Conferences that explore the resilience of the mind should not include speakers and endorsers that are funded by drug companies that produce drugs that cloud the mind and harm the brain. Yet several key speakers are funded by and/or are consultants for or are on the speakers bureau of drug companies that have been civilly and criminally fined over their failure to warn consumers about the real risks of psychotropic drugs-including life-threatening diabetes, suicide, deadly withdrawal affects and horrific birth defects. Others involved in the conference have drug companies as their clients, while a lot of the listed mental health groups have a financial conflict of interest with the pharmaceutical industry.

Get The Facts

We want parents and youths to get the facts to be informed of all available medical and educational solutions that do not rely upon heavy, mind-altering drugs. We provide free award-winning documentaries, Making a Killing and Marketing of Madness that address information that is not easily-if at all-proffered by psychiatrists prescribing psychotropic drugs or the companies that make them.

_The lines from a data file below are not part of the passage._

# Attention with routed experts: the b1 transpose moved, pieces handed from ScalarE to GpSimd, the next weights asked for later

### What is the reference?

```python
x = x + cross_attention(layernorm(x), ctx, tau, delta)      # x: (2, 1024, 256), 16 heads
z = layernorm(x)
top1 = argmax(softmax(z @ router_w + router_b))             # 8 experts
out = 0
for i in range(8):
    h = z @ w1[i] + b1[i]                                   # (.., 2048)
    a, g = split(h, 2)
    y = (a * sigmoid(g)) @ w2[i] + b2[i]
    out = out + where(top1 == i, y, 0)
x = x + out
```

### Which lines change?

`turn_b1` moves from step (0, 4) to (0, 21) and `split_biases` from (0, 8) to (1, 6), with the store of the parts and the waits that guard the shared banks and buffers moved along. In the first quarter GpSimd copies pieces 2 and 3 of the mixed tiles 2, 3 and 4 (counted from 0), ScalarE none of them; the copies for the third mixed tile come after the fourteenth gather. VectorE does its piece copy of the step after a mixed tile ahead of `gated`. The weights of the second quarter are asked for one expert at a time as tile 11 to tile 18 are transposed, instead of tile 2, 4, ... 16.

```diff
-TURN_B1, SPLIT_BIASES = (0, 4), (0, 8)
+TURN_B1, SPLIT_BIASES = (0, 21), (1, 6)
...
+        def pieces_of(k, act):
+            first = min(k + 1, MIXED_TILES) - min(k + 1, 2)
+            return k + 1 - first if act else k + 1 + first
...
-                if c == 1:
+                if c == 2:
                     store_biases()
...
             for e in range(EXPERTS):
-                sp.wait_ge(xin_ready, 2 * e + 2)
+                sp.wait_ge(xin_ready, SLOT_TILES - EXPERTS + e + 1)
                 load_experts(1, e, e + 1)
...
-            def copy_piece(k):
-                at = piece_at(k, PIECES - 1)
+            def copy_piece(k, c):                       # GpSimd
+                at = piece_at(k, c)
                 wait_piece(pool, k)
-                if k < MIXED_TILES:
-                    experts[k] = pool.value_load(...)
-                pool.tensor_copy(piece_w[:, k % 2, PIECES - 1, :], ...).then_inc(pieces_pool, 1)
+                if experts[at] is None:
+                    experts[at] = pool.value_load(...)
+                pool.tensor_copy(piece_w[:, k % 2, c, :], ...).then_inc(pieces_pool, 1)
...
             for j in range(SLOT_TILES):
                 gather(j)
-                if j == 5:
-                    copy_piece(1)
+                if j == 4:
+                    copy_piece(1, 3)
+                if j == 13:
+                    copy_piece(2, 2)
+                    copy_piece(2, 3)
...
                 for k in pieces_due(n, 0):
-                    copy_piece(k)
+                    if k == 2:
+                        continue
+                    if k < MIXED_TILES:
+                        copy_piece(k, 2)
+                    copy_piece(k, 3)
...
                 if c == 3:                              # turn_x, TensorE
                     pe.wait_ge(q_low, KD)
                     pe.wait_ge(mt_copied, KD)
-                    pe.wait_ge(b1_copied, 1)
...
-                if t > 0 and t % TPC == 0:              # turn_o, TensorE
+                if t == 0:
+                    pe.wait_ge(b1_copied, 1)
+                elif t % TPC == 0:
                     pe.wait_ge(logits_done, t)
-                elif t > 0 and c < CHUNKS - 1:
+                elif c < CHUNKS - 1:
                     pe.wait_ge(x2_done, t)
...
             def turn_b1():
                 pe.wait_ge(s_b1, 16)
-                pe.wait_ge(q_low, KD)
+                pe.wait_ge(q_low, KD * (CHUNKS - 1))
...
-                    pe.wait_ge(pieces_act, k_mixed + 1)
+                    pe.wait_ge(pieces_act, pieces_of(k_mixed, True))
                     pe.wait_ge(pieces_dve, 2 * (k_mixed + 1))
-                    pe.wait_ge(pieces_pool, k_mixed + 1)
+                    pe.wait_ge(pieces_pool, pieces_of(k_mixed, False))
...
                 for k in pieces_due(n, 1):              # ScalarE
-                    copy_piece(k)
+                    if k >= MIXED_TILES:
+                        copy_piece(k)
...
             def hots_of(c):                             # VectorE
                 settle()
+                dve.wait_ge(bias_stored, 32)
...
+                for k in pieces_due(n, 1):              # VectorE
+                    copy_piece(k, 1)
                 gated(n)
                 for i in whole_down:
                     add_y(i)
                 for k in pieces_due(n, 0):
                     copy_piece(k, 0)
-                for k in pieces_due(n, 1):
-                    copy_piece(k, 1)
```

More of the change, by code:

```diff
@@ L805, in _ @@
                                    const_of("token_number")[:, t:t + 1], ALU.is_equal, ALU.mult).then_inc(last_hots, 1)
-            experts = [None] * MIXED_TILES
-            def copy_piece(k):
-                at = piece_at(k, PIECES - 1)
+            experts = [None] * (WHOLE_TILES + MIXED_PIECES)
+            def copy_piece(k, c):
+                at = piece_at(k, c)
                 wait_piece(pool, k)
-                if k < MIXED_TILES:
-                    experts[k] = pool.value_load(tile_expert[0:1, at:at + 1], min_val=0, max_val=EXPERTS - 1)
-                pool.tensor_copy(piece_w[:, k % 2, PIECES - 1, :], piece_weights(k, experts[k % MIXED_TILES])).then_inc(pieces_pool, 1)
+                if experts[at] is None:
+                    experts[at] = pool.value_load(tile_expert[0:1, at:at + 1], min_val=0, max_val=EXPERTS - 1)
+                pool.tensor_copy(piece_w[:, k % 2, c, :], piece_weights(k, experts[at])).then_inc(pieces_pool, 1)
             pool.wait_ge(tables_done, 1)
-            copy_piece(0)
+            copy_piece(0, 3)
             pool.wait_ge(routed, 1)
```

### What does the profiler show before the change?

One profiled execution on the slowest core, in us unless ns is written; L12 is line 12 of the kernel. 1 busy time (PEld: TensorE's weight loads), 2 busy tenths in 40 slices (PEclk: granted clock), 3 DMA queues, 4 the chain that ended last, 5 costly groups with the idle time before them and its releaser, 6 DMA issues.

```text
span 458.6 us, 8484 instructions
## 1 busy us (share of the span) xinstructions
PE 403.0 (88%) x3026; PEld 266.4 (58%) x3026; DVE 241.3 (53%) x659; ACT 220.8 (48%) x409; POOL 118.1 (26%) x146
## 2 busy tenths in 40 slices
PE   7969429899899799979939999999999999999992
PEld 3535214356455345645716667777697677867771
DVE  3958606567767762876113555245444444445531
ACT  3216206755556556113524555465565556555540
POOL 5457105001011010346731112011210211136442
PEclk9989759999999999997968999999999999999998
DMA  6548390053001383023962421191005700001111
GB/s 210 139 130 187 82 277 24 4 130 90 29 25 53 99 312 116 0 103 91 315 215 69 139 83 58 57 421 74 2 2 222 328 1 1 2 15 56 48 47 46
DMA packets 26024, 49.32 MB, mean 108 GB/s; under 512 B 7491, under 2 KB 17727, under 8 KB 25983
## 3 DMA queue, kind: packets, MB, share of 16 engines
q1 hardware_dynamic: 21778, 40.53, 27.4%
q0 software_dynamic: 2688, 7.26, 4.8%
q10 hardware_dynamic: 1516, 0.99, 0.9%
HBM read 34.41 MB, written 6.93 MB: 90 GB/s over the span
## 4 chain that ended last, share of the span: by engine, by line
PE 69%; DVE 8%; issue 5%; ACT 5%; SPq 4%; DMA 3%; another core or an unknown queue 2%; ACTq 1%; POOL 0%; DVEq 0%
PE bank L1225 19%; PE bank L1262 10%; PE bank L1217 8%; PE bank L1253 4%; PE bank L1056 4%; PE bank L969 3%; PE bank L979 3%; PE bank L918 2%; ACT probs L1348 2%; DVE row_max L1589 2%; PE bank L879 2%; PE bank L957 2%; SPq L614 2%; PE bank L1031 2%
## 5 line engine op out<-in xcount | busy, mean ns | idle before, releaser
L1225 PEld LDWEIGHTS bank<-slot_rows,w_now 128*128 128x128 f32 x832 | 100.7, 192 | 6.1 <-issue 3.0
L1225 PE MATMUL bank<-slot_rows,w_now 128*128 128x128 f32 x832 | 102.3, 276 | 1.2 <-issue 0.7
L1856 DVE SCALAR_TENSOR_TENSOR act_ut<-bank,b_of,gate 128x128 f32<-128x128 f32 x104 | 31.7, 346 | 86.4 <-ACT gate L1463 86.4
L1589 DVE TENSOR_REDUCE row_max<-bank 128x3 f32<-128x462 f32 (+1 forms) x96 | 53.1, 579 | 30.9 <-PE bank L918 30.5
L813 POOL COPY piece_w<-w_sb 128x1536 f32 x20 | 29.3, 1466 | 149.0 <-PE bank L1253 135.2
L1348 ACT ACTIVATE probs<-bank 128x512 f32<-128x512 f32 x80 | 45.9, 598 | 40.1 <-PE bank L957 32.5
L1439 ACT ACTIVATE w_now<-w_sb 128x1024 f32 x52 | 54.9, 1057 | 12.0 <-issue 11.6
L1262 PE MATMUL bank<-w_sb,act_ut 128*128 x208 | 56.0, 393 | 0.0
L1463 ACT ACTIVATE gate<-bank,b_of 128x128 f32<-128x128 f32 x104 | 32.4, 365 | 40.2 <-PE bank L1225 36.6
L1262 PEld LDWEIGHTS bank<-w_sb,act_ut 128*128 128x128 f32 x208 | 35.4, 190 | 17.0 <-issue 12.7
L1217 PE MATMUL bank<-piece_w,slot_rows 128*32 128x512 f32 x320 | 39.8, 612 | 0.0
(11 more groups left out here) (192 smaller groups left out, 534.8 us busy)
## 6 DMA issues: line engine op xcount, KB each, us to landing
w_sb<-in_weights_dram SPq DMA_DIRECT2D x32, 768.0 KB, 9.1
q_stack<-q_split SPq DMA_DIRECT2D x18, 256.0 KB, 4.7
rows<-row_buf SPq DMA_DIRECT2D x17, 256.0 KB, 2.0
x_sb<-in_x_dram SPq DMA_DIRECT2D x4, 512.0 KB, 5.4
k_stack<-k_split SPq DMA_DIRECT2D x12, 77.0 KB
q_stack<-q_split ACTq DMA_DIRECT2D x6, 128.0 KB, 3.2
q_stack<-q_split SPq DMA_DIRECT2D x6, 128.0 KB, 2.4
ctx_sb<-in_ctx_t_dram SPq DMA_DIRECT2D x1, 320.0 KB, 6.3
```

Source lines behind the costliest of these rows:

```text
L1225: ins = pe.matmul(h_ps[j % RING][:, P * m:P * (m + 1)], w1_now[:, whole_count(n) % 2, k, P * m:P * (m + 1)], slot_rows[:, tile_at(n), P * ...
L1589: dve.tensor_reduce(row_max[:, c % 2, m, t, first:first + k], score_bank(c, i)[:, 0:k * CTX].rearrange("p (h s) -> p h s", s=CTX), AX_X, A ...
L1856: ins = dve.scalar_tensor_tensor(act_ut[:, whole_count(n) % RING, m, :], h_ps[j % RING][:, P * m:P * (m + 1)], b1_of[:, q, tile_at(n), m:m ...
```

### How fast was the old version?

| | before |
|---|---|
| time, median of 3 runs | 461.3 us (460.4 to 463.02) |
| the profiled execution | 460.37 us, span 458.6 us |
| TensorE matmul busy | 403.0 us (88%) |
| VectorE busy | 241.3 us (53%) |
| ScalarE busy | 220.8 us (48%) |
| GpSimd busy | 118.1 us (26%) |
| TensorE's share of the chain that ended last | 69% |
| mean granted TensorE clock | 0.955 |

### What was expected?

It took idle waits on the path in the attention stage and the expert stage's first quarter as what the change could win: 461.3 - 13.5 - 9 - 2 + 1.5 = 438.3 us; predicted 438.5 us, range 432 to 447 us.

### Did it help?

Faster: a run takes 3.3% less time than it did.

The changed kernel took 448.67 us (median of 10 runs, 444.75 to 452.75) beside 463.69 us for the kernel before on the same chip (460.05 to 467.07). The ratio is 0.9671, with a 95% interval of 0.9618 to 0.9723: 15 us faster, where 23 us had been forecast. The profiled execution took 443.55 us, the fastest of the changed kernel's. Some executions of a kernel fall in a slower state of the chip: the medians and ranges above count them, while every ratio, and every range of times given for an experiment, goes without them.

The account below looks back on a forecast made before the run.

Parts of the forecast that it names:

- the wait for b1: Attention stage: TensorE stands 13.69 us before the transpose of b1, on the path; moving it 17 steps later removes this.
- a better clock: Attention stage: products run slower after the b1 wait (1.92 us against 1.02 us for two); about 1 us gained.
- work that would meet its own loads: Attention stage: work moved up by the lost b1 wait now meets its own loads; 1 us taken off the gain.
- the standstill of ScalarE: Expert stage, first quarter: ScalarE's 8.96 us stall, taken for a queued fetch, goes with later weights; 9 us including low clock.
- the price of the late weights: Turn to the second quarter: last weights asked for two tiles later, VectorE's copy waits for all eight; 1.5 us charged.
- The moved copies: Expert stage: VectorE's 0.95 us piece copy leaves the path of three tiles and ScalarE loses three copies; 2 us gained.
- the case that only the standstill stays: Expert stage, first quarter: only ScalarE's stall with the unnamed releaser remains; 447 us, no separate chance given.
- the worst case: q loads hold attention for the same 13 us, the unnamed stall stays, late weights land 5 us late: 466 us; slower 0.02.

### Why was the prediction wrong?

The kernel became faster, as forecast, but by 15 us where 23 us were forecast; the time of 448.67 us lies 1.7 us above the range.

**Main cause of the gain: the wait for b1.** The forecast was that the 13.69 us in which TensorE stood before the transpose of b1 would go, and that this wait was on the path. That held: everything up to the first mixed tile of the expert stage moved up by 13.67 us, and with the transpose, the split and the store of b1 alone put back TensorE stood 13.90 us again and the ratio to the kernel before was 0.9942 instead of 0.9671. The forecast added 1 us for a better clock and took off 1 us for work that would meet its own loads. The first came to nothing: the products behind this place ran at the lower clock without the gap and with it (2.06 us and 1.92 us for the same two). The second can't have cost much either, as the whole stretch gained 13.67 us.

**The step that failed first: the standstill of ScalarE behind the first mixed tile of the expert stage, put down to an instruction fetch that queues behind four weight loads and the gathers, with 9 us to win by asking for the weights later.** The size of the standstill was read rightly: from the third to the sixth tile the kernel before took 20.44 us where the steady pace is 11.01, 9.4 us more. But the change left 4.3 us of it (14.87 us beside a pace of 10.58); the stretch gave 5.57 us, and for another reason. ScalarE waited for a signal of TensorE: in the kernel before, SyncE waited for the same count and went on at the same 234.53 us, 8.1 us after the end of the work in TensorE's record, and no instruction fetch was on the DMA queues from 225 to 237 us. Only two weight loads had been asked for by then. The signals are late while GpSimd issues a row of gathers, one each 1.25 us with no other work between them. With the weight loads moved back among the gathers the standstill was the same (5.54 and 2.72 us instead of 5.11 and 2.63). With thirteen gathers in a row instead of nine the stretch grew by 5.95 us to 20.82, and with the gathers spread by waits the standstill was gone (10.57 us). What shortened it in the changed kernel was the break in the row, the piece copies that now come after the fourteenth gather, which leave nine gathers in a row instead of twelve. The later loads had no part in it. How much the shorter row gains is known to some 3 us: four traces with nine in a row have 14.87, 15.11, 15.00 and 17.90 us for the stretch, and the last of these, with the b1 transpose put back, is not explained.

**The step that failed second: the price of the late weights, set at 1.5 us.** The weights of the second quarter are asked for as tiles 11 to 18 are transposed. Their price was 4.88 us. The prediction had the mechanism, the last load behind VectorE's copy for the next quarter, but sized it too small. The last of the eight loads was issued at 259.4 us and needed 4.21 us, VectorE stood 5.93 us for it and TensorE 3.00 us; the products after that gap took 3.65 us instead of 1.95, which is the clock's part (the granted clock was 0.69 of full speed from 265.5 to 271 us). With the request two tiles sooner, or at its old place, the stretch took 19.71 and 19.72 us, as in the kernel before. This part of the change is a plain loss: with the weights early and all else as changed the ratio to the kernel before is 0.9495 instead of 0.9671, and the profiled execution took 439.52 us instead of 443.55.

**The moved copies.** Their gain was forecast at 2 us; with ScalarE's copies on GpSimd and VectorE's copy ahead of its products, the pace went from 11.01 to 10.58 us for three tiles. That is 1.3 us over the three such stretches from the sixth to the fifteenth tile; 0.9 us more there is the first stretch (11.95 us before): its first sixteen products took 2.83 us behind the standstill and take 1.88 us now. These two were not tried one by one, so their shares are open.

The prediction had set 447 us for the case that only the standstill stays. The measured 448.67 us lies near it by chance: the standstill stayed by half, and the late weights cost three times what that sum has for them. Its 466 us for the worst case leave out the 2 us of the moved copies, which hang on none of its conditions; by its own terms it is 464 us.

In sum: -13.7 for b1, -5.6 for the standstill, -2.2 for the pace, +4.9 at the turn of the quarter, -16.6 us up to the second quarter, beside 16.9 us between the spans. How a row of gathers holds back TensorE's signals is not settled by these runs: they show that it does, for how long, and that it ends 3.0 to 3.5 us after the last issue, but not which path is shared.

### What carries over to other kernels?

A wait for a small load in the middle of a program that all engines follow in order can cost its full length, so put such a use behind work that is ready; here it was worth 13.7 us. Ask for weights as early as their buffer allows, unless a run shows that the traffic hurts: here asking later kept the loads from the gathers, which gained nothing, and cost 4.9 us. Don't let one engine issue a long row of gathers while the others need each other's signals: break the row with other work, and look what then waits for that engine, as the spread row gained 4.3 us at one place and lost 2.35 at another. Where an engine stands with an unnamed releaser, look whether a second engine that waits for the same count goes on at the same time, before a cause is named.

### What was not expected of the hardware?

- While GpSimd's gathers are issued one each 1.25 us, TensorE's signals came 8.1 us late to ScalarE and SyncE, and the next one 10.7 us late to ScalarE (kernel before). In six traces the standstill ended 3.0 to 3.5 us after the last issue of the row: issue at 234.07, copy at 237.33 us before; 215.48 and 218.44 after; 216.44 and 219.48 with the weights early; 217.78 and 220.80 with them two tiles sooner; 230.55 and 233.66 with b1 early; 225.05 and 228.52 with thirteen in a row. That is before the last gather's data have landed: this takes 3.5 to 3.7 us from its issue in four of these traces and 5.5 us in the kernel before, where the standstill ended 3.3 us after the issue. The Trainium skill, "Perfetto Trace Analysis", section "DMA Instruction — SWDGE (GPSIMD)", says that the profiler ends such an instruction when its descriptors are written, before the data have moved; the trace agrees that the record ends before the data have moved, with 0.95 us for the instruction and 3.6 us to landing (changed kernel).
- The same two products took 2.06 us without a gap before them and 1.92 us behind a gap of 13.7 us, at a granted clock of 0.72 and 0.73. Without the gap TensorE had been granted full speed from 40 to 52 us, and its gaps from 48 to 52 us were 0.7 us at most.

  1. Allen Frances, M.D., “DSM5 ‘Psychosis Risk Syndrome’ – Far Too Risky,” Psychology Today, http://www.psychologytoday.com/blog/dsm5-in-distress/201003/dsm5-psychosis-risk-syndrome-far-too-risky
  2. Alliance for Human Research Protection, “Yale-Lilly Experiment: Adolescents Rx Toxic Drug for Presumed Mental Illness They Do Not Have,” 3 May 2006. http://www.ministryoflies.com/pdf-articles/Yale-Lilly.pdf.
  3. Prof. Gordon Parker and Ian Hickie ,”Is Depression Over Diagnosed? Yes,” BMJ, 18 Nov. 2007.